約150年前に建てられ、維新の際には会津の松平容保や一橋慶喜など徳川要人の密議の場となったと伝わっている。

同志社のキャンパスといえば、赤煉瓦。とりわけ彰栄館、礼拝堂、有終館、ハリス理化学館、クラーク記念館の5棟は明治期に建てられ、「同志社らしい」風景を醸し出しています。キリスト教主義、自由主義、国際主義という理念ともあいまって、その“西洋風”のイメージは、多くの方に共有されているのではないでしょうか。

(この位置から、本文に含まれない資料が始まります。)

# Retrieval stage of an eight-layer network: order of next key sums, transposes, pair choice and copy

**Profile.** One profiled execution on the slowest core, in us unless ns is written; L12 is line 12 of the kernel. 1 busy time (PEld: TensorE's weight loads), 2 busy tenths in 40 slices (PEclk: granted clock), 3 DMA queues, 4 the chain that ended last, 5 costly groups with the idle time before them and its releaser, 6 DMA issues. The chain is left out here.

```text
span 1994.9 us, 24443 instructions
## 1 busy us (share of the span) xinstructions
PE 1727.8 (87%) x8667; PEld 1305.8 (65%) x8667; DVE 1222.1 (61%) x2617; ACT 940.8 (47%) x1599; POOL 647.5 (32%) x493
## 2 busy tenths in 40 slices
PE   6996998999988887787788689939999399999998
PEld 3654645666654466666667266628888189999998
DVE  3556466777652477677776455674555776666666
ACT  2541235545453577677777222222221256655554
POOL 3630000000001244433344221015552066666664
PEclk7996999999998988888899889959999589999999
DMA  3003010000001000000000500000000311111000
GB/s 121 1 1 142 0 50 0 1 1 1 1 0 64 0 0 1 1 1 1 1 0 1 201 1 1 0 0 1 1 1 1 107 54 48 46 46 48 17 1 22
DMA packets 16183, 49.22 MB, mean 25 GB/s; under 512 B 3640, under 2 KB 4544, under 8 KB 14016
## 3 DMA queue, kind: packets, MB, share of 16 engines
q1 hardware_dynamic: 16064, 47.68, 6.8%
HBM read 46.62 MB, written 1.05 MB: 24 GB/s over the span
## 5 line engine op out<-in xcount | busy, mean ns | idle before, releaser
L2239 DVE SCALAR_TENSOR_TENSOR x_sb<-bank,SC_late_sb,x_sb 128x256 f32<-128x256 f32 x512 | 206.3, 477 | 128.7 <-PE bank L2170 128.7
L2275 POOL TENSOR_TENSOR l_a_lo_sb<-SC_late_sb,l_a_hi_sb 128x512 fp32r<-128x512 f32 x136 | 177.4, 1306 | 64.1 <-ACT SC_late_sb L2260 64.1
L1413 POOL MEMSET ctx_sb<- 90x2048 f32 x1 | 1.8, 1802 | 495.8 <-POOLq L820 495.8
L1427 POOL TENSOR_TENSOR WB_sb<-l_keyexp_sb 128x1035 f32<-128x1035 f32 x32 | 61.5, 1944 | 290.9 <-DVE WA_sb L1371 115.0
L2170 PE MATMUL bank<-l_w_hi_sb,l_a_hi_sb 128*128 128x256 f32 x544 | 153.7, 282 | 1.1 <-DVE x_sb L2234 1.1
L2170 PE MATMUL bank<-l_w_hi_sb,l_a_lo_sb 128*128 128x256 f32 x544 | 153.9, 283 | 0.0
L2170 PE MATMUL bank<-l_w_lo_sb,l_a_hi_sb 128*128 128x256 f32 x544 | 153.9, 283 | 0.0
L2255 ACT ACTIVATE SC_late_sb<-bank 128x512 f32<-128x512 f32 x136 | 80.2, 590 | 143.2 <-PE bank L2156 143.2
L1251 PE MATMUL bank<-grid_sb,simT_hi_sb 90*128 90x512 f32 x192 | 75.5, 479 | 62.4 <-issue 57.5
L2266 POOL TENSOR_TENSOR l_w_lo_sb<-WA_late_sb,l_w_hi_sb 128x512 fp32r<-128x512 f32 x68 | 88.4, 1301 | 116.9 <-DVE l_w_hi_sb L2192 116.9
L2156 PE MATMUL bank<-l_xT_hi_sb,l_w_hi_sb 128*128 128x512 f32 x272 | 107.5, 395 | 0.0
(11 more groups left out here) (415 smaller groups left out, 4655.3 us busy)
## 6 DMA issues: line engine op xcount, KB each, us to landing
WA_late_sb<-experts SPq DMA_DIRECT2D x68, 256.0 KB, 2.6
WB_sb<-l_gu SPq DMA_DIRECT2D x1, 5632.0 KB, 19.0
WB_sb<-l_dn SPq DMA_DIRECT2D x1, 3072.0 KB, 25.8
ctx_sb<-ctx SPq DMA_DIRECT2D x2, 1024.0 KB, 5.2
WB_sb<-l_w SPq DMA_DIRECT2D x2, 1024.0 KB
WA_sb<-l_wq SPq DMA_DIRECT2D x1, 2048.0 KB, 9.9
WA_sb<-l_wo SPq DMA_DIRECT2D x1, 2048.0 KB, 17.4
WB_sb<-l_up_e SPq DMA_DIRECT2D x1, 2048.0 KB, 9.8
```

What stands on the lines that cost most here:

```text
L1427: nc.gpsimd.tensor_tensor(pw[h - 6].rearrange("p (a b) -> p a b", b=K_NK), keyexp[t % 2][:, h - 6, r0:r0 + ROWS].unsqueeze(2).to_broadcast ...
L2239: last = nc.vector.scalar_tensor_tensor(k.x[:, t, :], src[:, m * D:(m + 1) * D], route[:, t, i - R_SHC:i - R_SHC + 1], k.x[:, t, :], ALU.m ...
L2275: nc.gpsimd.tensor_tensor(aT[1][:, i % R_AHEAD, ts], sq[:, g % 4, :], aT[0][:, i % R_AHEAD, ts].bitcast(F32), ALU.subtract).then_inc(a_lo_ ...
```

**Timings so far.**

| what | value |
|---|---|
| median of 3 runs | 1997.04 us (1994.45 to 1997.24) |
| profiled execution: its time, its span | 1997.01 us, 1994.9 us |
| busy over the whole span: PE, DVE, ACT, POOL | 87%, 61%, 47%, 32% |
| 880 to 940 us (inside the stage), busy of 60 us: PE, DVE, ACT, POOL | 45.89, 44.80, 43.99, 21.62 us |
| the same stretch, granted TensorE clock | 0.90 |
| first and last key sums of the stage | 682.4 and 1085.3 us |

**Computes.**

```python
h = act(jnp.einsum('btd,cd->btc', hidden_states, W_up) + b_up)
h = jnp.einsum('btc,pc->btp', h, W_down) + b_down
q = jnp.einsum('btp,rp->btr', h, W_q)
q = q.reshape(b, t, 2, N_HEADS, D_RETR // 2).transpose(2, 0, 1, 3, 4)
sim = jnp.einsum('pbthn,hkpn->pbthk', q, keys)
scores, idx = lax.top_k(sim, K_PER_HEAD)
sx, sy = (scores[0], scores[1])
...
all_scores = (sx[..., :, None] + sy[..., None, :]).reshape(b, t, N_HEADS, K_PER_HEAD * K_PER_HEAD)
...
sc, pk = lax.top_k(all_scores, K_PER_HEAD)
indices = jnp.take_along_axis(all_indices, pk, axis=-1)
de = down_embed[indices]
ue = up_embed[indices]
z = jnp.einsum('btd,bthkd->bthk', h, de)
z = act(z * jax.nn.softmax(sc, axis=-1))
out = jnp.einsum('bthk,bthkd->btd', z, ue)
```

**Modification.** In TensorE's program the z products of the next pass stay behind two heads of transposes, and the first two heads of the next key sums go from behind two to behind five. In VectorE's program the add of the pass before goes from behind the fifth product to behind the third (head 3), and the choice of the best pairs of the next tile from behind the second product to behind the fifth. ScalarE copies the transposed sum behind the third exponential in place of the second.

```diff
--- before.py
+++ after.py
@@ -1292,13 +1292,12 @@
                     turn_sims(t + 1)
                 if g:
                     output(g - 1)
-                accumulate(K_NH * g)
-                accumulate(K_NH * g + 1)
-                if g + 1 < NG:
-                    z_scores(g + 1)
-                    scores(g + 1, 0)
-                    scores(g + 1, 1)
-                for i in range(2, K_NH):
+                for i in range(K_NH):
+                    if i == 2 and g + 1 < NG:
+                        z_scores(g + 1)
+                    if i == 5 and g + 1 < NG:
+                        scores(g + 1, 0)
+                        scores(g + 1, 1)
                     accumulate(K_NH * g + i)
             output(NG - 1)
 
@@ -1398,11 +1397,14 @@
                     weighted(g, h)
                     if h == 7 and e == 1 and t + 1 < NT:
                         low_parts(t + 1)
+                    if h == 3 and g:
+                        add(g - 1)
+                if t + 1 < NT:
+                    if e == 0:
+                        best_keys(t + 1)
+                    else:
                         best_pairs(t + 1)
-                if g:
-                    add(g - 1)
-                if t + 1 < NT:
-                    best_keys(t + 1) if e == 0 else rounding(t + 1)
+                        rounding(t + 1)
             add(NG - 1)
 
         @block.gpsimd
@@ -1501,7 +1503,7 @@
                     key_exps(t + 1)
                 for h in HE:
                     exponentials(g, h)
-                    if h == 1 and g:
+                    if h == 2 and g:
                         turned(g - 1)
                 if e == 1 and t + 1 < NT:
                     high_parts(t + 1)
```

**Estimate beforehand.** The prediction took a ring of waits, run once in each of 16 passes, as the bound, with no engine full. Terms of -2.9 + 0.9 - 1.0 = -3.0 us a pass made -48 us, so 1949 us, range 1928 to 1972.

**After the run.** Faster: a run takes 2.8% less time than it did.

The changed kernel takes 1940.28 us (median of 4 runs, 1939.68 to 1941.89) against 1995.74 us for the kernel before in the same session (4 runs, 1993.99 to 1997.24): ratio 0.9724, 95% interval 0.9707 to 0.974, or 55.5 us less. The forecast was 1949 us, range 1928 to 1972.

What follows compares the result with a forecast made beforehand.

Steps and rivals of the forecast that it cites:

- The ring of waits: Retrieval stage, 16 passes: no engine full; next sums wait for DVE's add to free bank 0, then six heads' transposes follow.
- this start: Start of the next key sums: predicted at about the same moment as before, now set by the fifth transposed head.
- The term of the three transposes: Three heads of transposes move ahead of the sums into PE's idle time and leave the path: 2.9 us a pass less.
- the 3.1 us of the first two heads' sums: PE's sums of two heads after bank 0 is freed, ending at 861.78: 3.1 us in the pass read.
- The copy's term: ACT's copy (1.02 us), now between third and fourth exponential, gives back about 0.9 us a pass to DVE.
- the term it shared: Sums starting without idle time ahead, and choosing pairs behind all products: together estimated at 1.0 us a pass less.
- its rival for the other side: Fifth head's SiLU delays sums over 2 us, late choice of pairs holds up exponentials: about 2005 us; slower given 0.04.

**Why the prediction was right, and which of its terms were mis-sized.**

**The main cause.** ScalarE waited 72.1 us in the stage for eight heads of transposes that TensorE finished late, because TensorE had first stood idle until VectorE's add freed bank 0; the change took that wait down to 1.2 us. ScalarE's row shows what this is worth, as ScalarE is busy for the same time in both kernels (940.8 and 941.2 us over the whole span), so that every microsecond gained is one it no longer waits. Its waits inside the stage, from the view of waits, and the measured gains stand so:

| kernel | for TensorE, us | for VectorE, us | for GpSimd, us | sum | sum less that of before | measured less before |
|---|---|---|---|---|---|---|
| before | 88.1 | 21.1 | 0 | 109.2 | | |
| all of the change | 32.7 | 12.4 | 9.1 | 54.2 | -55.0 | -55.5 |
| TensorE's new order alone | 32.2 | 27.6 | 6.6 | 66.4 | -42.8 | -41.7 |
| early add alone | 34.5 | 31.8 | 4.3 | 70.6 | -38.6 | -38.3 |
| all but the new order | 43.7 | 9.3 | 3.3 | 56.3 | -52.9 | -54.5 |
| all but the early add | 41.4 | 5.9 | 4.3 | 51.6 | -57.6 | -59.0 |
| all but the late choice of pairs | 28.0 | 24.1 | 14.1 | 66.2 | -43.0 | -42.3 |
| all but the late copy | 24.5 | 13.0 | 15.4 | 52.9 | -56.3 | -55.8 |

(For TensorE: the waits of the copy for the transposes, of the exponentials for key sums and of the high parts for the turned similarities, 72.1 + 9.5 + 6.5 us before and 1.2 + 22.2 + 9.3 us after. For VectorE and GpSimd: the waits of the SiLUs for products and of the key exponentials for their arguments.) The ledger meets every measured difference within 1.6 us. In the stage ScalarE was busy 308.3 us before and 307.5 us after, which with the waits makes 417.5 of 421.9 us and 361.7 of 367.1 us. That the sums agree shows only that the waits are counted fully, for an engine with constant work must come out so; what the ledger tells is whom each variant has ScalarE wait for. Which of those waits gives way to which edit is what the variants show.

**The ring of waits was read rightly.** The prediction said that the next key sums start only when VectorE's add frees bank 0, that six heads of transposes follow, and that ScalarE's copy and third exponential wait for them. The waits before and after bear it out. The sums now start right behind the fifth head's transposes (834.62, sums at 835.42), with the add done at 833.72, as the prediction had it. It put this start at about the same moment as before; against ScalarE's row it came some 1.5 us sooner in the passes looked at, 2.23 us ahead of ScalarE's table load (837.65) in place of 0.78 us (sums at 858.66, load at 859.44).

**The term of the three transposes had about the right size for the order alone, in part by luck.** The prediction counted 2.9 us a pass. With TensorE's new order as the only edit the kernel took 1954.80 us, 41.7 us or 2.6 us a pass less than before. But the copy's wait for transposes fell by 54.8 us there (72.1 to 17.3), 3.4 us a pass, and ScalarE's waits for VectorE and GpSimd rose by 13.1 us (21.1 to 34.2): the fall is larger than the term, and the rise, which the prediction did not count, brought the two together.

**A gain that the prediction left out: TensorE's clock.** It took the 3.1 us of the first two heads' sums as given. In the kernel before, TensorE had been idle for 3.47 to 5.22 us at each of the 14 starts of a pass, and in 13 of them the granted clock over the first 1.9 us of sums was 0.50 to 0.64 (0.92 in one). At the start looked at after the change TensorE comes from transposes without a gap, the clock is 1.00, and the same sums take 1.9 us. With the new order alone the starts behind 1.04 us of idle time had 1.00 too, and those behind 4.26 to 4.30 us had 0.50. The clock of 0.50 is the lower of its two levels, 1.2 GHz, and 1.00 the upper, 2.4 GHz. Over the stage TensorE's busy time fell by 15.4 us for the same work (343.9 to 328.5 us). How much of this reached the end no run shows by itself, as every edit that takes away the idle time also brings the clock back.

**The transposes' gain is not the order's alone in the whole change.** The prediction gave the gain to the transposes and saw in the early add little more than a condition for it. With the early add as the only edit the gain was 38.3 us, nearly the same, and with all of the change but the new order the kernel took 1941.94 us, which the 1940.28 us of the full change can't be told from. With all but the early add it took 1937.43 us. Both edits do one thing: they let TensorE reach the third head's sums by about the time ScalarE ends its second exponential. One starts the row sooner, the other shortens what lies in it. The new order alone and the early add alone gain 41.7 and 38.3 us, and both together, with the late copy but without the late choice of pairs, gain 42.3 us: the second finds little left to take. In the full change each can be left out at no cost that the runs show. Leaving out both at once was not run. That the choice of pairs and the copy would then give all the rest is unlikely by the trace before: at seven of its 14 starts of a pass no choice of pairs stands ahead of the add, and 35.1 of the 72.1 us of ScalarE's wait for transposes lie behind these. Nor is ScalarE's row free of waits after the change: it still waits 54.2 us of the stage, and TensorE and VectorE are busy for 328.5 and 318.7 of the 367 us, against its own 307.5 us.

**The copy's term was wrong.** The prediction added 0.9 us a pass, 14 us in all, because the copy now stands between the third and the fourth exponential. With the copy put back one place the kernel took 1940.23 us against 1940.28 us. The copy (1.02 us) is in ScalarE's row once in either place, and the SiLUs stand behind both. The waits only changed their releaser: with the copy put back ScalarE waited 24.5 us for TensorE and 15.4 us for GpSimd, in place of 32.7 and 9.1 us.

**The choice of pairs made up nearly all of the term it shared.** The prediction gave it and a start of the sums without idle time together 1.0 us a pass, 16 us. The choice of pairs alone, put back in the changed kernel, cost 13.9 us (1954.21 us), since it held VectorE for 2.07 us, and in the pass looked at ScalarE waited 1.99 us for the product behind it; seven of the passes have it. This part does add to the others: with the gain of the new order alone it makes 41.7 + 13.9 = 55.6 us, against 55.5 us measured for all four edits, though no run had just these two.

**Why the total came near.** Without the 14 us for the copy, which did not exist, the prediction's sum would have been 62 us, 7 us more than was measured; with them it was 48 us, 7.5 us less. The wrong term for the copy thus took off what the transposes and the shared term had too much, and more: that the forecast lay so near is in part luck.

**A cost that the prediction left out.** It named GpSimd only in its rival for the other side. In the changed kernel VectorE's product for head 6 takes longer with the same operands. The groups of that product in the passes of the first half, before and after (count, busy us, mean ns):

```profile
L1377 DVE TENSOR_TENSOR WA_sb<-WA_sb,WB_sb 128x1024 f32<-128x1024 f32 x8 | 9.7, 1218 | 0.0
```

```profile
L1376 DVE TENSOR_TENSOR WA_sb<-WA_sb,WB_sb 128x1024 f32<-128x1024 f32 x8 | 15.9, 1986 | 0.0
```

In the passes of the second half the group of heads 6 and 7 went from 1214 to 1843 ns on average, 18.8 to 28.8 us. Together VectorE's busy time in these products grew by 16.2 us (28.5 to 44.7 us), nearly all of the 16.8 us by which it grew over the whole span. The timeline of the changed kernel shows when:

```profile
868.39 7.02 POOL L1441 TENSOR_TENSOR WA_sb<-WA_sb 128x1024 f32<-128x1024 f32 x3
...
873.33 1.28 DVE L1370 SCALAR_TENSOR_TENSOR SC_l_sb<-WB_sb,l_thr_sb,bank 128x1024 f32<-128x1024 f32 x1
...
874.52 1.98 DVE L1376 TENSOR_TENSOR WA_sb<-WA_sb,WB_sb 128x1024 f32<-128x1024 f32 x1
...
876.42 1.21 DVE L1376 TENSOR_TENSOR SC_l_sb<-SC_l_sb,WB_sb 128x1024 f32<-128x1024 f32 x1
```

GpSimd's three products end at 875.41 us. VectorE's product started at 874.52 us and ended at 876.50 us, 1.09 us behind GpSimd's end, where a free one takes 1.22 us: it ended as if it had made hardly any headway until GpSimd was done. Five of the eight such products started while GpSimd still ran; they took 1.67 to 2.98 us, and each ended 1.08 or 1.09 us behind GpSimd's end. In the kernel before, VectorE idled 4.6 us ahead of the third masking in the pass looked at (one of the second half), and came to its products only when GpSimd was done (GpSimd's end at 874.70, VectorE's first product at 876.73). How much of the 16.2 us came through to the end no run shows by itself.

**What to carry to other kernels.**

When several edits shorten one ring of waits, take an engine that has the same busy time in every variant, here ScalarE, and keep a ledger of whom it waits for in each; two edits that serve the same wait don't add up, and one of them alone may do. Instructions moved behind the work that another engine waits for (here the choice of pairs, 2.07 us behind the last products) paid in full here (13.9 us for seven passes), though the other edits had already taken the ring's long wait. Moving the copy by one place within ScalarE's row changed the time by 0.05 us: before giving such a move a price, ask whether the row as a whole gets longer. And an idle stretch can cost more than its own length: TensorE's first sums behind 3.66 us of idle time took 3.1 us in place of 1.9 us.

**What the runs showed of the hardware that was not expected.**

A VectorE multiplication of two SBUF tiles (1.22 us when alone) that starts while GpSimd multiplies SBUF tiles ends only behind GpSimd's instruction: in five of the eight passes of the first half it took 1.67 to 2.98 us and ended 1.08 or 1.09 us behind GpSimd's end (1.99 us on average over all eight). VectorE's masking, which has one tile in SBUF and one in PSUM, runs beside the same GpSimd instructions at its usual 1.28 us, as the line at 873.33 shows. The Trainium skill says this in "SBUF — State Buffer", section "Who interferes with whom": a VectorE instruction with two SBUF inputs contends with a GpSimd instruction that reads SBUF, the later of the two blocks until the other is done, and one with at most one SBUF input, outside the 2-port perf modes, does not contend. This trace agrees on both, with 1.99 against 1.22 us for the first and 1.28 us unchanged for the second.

では、そのキャンパスにあって、純和風の茶室建築がひっそりと佇んでいるのはご存じでしょうか。幕末、二条斎敬が関白になった際に、現在の同志社女子大学今出川キャンパスのあたりに新築された二条邸、その一角に設けられたのがこの茶室でした。1954年、女子大増築のために移築され、裏千家14代淡々斎宗匠によって新島襄の漢詩「庭上一寒梅 笑侵風雪開 不争又不力 自占百花魁」から「寒梅軒」と命名されました。
クラーク記念館の北隣、一般の学生はあまり足を踏み入れないエリアですが、現在も同志社大学茶道部の稽古場として活用されています。「寒梅軒の至る所に歴史、先輩たちの思いが込められているのを感じます」と、茶道部現幹事長の高岡さん。落ち葉一つなく掃き清められた露地や磨き上げられた床柱などからは、彼らがこの茶室を大切に思い、守り続けていることが感得されます。日頃、茶道部の茶会に菓子を提供している和菓子の老舗・俵屋吉富の社長も、同志社の卒業生だそうです。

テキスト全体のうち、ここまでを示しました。